[Brief]:
For each line in the data below that has the word "saved", copy that line.

Stored records
==*==

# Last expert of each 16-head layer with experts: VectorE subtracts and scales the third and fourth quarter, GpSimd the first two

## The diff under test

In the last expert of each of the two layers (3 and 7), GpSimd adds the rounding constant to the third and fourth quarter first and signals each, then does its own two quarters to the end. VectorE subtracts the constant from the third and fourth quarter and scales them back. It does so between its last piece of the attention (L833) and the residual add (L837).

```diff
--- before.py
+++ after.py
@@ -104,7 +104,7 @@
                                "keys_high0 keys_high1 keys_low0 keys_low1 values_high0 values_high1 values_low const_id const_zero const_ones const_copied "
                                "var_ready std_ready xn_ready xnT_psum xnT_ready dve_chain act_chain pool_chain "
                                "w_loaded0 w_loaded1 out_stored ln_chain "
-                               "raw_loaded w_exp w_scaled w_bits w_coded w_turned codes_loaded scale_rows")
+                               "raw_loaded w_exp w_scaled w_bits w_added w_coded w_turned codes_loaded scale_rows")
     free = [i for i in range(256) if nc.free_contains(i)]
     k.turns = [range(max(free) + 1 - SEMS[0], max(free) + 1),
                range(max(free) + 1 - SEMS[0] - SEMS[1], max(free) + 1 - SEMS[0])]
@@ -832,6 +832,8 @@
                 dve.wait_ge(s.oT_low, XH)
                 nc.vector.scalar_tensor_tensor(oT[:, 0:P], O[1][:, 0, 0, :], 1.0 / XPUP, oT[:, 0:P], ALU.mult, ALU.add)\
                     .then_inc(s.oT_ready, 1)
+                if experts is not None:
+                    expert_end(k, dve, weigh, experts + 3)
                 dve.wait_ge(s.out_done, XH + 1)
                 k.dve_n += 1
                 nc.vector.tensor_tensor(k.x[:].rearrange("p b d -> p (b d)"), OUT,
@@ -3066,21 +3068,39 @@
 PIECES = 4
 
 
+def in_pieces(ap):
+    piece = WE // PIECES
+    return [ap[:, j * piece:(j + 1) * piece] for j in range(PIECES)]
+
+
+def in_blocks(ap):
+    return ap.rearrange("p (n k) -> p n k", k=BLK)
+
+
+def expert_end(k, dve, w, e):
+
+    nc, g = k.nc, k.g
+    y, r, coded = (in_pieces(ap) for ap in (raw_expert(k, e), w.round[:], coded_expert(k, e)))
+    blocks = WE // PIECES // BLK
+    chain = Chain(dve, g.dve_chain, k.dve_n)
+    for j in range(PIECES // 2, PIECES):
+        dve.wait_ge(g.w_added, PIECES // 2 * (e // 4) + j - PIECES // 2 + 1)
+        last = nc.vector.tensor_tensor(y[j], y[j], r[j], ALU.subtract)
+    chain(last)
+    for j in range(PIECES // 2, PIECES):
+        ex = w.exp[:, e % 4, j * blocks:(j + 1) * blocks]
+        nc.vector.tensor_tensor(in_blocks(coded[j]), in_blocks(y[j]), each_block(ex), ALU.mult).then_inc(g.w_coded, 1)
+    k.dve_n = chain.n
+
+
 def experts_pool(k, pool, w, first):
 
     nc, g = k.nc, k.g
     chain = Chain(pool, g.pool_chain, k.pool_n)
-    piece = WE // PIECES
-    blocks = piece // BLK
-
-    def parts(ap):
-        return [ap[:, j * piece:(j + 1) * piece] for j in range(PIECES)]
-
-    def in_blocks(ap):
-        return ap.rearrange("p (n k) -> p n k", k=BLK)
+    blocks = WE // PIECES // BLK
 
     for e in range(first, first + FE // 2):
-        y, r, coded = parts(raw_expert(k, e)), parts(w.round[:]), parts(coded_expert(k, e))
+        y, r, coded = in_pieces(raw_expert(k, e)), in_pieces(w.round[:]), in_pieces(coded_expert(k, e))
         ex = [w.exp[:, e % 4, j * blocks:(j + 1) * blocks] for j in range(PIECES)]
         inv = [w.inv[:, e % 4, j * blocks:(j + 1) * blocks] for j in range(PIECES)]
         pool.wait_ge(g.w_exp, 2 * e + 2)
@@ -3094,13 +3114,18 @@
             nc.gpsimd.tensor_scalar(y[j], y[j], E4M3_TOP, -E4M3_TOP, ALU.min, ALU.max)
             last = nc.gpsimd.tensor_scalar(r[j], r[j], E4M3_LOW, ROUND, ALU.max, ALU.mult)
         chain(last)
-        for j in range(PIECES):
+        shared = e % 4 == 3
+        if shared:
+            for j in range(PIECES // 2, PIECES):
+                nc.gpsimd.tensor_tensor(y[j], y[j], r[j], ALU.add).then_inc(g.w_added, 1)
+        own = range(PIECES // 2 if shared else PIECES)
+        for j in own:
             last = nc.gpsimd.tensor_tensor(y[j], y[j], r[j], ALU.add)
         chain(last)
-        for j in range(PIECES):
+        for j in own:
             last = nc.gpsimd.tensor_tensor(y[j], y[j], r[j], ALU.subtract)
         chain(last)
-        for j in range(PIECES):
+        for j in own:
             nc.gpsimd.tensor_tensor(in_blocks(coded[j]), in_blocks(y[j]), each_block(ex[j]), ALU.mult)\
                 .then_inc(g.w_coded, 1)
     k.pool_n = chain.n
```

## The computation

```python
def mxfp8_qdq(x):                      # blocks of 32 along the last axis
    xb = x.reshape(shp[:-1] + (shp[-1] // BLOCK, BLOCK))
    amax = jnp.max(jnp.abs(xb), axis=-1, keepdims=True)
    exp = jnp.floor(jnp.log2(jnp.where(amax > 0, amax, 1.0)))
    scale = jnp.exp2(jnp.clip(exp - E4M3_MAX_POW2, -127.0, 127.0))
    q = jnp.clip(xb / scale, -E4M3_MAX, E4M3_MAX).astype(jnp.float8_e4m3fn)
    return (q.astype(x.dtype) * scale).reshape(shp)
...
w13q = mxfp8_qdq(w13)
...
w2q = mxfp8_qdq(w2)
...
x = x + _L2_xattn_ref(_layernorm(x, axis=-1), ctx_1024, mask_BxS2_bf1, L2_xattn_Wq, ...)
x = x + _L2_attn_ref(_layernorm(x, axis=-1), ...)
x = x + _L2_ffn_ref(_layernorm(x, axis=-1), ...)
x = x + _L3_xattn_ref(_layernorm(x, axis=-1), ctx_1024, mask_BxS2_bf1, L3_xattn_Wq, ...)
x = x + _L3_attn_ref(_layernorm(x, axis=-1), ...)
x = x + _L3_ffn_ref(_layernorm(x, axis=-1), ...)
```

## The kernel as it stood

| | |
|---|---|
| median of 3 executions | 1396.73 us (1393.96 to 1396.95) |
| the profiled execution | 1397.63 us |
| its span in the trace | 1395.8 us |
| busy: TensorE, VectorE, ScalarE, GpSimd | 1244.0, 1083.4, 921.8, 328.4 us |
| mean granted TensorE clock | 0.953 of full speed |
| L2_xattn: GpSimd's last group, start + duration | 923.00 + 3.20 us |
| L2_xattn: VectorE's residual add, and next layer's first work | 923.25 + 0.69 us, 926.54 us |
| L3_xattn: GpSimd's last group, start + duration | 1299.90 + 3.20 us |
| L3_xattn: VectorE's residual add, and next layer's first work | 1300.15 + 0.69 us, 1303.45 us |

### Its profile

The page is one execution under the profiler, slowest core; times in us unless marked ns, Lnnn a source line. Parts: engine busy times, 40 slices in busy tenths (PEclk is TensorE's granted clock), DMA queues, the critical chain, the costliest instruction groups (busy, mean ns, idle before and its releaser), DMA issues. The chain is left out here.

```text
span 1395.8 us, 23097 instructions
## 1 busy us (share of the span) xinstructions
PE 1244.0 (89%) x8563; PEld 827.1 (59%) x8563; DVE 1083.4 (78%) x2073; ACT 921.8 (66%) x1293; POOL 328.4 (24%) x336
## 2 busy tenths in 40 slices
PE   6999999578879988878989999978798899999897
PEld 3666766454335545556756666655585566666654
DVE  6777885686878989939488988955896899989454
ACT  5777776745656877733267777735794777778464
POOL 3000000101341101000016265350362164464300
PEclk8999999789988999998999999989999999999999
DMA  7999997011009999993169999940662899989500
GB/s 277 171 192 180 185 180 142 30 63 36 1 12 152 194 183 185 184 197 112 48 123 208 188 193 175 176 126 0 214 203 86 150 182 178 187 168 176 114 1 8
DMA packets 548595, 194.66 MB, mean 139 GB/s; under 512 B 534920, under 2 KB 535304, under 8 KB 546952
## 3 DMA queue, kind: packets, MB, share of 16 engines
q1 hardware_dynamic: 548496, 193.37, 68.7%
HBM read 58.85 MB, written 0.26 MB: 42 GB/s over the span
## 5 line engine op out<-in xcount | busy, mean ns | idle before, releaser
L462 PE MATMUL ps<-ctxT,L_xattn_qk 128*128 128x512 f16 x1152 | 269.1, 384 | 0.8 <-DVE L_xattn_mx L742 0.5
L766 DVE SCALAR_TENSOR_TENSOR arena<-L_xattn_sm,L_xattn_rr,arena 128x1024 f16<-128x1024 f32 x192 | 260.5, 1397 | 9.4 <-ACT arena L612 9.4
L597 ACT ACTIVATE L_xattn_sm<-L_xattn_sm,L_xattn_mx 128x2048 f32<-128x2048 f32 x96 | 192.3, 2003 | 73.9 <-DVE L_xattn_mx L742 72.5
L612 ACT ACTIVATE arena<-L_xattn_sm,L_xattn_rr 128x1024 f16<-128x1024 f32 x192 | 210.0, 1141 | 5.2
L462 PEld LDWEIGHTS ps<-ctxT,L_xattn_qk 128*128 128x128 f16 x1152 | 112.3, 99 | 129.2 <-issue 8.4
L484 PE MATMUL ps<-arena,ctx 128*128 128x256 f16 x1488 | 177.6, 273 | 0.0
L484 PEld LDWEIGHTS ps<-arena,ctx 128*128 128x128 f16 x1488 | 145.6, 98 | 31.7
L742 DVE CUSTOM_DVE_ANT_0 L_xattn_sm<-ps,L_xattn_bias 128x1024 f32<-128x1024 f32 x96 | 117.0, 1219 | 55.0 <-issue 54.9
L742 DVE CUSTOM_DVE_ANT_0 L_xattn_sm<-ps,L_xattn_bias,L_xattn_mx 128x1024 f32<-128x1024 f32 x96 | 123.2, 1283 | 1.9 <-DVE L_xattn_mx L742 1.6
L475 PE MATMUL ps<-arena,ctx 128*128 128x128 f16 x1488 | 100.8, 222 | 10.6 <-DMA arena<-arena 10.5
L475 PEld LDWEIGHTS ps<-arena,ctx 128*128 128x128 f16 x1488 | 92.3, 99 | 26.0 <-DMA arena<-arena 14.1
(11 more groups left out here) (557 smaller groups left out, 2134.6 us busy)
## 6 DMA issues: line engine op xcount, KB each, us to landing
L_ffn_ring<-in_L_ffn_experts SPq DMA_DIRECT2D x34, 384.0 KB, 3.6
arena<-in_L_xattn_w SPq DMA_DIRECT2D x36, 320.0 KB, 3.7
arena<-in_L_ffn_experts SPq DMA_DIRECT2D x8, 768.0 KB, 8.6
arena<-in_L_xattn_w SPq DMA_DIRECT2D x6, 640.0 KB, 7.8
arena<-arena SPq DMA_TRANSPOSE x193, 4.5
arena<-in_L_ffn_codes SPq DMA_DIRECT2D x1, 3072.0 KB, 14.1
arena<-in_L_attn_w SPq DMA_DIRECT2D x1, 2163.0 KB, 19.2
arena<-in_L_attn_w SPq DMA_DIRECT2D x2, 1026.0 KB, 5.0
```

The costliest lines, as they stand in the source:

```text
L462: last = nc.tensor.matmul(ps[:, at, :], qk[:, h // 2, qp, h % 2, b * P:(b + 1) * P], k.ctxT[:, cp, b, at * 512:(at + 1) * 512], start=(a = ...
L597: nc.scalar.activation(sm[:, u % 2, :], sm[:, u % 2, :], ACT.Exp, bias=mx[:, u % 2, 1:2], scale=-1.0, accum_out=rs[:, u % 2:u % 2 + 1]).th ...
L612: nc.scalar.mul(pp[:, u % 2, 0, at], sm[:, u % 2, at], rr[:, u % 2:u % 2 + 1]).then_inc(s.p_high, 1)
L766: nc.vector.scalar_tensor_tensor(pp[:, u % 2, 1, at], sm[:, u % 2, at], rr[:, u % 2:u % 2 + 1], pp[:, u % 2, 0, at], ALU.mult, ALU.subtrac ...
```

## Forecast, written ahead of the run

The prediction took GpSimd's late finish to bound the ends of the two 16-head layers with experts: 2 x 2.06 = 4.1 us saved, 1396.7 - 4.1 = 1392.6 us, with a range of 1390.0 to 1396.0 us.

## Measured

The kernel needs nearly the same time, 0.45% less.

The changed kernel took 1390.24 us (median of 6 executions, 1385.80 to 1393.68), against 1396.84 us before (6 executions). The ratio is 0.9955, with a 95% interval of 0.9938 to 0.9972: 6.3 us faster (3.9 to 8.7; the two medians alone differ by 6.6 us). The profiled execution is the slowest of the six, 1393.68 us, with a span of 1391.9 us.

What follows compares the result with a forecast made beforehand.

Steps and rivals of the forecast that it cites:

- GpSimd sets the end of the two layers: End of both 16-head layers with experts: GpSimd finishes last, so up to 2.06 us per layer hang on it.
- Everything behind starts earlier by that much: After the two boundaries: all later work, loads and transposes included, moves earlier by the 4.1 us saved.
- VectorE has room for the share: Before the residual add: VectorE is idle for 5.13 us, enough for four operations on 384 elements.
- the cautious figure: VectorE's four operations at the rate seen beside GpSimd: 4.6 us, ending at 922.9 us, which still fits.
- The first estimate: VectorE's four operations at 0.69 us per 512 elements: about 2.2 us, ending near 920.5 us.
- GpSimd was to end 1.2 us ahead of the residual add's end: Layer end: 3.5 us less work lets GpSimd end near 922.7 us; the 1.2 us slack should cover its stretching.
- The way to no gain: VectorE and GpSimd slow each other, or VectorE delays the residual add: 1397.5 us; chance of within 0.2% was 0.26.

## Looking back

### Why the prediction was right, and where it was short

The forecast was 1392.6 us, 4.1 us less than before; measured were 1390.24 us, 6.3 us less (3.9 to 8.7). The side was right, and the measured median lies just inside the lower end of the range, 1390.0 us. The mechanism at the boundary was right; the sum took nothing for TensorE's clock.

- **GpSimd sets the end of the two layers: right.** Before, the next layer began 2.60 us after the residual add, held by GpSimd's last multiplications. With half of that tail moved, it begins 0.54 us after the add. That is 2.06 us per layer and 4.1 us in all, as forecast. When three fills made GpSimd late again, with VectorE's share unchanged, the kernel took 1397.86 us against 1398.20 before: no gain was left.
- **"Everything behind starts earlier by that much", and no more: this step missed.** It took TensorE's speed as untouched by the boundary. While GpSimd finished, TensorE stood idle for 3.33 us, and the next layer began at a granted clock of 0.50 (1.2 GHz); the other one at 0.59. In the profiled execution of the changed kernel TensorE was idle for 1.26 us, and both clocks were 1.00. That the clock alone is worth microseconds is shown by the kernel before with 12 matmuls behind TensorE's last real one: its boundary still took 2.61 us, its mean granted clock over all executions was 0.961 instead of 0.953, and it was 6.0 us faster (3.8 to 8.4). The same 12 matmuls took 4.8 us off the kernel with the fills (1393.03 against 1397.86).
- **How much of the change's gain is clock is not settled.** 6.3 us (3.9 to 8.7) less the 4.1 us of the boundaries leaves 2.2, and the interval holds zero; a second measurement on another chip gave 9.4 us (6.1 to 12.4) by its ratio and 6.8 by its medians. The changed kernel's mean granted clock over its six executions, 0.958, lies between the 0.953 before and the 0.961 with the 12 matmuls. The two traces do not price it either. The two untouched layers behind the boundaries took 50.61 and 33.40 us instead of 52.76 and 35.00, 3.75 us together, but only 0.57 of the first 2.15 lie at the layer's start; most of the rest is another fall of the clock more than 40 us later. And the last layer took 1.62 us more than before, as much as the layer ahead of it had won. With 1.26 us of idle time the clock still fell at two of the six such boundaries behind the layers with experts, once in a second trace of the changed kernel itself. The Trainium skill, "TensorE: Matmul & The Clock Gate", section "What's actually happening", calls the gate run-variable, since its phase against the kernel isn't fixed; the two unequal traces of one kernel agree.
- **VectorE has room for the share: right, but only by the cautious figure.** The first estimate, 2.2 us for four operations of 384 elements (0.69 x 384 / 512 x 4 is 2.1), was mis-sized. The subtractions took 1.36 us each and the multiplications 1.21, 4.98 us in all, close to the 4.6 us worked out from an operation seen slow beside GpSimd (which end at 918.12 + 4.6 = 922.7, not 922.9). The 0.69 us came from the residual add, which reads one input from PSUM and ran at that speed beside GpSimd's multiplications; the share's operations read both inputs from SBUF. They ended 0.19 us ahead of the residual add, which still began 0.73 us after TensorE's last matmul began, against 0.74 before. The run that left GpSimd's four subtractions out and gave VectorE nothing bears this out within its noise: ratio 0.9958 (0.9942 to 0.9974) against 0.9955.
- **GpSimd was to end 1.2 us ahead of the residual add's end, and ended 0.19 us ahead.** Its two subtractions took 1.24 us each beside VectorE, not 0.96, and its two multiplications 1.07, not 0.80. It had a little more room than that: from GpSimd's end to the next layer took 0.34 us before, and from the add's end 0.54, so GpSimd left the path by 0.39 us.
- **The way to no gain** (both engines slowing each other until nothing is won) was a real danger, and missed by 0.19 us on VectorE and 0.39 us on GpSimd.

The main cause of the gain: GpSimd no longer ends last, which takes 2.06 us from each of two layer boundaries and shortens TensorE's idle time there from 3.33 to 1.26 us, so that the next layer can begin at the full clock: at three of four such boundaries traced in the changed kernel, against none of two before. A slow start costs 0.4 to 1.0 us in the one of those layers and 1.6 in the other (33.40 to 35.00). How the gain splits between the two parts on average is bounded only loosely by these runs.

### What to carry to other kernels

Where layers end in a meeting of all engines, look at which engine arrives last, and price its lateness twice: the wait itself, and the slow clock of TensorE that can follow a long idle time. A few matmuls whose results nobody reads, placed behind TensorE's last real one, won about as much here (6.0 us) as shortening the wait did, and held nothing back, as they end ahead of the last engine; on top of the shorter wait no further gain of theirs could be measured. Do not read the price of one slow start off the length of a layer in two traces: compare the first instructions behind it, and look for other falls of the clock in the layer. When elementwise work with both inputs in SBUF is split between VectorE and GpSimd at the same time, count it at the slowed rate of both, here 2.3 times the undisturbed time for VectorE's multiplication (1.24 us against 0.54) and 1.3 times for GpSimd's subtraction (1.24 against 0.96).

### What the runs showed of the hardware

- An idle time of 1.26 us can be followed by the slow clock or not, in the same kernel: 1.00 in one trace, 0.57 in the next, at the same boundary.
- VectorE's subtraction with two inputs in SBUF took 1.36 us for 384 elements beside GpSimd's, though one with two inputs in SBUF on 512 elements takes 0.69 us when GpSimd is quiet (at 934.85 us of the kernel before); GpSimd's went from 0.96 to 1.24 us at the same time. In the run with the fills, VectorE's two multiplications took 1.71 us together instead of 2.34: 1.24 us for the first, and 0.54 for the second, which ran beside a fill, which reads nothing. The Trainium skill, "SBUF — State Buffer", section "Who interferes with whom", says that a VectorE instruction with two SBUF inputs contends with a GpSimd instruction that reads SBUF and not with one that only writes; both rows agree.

==*==

[Exercise answer]:
The prediction took GpSimd's late finish to bound the ends of the two 16-head layers with experts: 2 x 2.06 = 4.1 us saved, 1396.7 - 4.1 = 1392.6 us, with a range of 1390.0 to 1396.0 us.
- Everything behind starts earlier by that much: After the two boundaries: all later work, loads and transposes included, moves earlier by the 4.1 us saved.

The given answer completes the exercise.